In social encounters with strangers, human beings are able to form high-level social representations from very thin slices of expressive behavior and quickly determine whether the other is a friend or a foe and whether they have the ability to enact their good or bad intentions. While much is already known about how facial features contribute to such evaluations, determinants of social judgments in the auditory modality remain poorly understood.
Anthropologists, linguists, and psychologists have noted regularities of pitch contours in social speech for decades. Notably, patterns of high or rising pitch are associated with social traits such as submissiveness or lack of confidence, and low or falling pitch with dominance or self-confidence, a code that has been proposed to be universal across species. Unfortunately, because these observations stem either from acoustic analysis of a limited number of actor-produced utterances or from the linguistic analysis of small ecological corpora, it has remained difficult to attest of their generality and causality in cognitive mechanisms, and we still do not know what exact pitch contour maximally elicits social percepts.

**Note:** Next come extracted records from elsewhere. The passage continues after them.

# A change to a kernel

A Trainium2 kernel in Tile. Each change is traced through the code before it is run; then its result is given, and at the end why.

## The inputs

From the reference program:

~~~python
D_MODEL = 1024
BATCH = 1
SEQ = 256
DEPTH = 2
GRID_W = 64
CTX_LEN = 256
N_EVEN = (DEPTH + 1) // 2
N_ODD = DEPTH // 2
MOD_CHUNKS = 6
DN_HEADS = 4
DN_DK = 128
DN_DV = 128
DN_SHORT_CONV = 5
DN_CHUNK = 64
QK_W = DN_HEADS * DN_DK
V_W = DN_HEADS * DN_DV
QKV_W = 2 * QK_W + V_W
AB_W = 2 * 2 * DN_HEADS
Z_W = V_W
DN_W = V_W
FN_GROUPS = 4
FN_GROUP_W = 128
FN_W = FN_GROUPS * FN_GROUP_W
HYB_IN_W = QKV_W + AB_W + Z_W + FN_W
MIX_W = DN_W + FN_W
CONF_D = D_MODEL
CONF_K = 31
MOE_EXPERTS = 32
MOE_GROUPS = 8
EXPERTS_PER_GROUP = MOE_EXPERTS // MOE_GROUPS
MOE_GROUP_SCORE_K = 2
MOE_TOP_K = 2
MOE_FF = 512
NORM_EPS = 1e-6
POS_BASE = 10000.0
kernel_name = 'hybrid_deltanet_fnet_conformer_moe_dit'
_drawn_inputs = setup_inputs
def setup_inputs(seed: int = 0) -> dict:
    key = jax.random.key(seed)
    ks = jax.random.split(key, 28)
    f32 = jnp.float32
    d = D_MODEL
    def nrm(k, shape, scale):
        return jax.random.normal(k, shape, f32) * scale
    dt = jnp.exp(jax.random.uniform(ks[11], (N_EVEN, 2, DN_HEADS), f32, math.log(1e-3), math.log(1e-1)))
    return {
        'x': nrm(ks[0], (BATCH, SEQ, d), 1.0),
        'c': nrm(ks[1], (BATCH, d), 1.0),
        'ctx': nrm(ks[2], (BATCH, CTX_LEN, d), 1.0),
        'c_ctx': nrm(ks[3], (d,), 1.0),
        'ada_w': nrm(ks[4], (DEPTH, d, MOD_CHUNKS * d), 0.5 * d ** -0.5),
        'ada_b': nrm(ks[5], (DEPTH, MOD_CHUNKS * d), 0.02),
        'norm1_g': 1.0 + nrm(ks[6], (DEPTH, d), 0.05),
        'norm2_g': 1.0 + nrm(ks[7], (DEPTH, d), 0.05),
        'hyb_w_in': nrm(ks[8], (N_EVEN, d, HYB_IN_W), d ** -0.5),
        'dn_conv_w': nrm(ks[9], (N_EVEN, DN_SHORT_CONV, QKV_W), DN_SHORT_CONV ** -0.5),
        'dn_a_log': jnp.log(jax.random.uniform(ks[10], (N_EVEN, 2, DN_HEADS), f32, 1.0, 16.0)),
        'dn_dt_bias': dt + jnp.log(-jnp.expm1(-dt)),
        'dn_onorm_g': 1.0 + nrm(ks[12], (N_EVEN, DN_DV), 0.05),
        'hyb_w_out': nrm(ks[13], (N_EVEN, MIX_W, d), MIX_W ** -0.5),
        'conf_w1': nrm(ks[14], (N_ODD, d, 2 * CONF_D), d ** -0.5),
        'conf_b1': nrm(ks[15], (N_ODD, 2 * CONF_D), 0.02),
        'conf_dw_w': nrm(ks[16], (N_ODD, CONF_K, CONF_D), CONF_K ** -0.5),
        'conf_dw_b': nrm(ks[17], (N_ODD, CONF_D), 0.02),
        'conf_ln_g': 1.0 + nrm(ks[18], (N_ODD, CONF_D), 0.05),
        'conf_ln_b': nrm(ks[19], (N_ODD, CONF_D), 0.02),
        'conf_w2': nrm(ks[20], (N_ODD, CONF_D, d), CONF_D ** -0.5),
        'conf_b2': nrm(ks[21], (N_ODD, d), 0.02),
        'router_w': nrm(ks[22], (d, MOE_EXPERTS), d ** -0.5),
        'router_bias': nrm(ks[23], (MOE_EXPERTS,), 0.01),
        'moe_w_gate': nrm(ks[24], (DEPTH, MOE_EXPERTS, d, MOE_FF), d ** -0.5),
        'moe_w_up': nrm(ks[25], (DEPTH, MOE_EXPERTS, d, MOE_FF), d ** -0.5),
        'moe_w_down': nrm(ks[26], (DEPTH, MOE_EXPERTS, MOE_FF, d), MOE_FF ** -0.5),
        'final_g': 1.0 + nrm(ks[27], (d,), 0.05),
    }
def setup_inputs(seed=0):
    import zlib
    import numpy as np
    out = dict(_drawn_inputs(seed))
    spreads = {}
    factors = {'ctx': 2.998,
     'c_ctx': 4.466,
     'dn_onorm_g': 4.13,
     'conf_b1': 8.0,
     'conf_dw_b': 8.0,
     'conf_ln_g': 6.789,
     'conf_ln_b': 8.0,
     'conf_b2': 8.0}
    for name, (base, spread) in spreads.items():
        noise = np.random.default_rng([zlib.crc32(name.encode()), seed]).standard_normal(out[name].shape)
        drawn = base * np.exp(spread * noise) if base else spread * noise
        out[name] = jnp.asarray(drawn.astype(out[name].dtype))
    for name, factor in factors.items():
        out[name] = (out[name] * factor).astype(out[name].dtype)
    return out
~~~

Inspired by a recent series of powerful data-driven studies in visual cognition in which facial prototypes of social traits were derived from human judgments of thousands of computer-generated visual stimuli, we developed a voice-processing algorithm able to manipulate the temporal pitch dynamics of arbitrary recorded voices in a way that is both fully parametric and realistic and used this technique to generate thousands of novel, natural-sounding variants of the same word utterance, each with a randomly manipulated pitch contour. We then asked human listeners to evaluate the social state of the speakers for each of these manipulated stimuli and reconstructed their mental representation of what speech prosody drives such judgments, using the psychophysical technique of reverse correlation.Here is their full abstract:
Human listeners excel at forming high-level social representations about each other, even from the briefest of utterances. In particular, pitch is widely recognized as the auditory dimension that conveys most of the information about a speaker’s traits, emotional states, and attitudes. While past research has primarily looked at the influence of mean pitch, almost nothing is known about how intonation patterns, i.e., finely tuned pitch trajectories around the mean, may determine social judgments in speech. Here, we introduce an experimental paradigm that combines state-of-the-art voice transformation algorithms with psychophysical reverse correlation and show that two of the most important dimensions of social judgments, a speaker’s perceived dominance and trustworthiness, are driven by robust and distinguishing pitch trajectories in short utterances like the word “Hello,” which remained remarkably stable whether male or female listeners judged male or female speakers. These findings reveal a unique communicative adaptation that enables listeners to infer social traits regardless of speakers’ physical characteristics, such as sex and mean pitch. By characterizing how any given individual’s mental representations may differ from this generic code, the method introduced here opens avenues to explore dysprosody and social-cognitive deficits in disorders like autism spectrum and schizophrenia. In addition, once derived experimentally, these prototypes can be applied to novel utterances, thus providing a principled way to modulate personality impressions in arbitrary speech signals.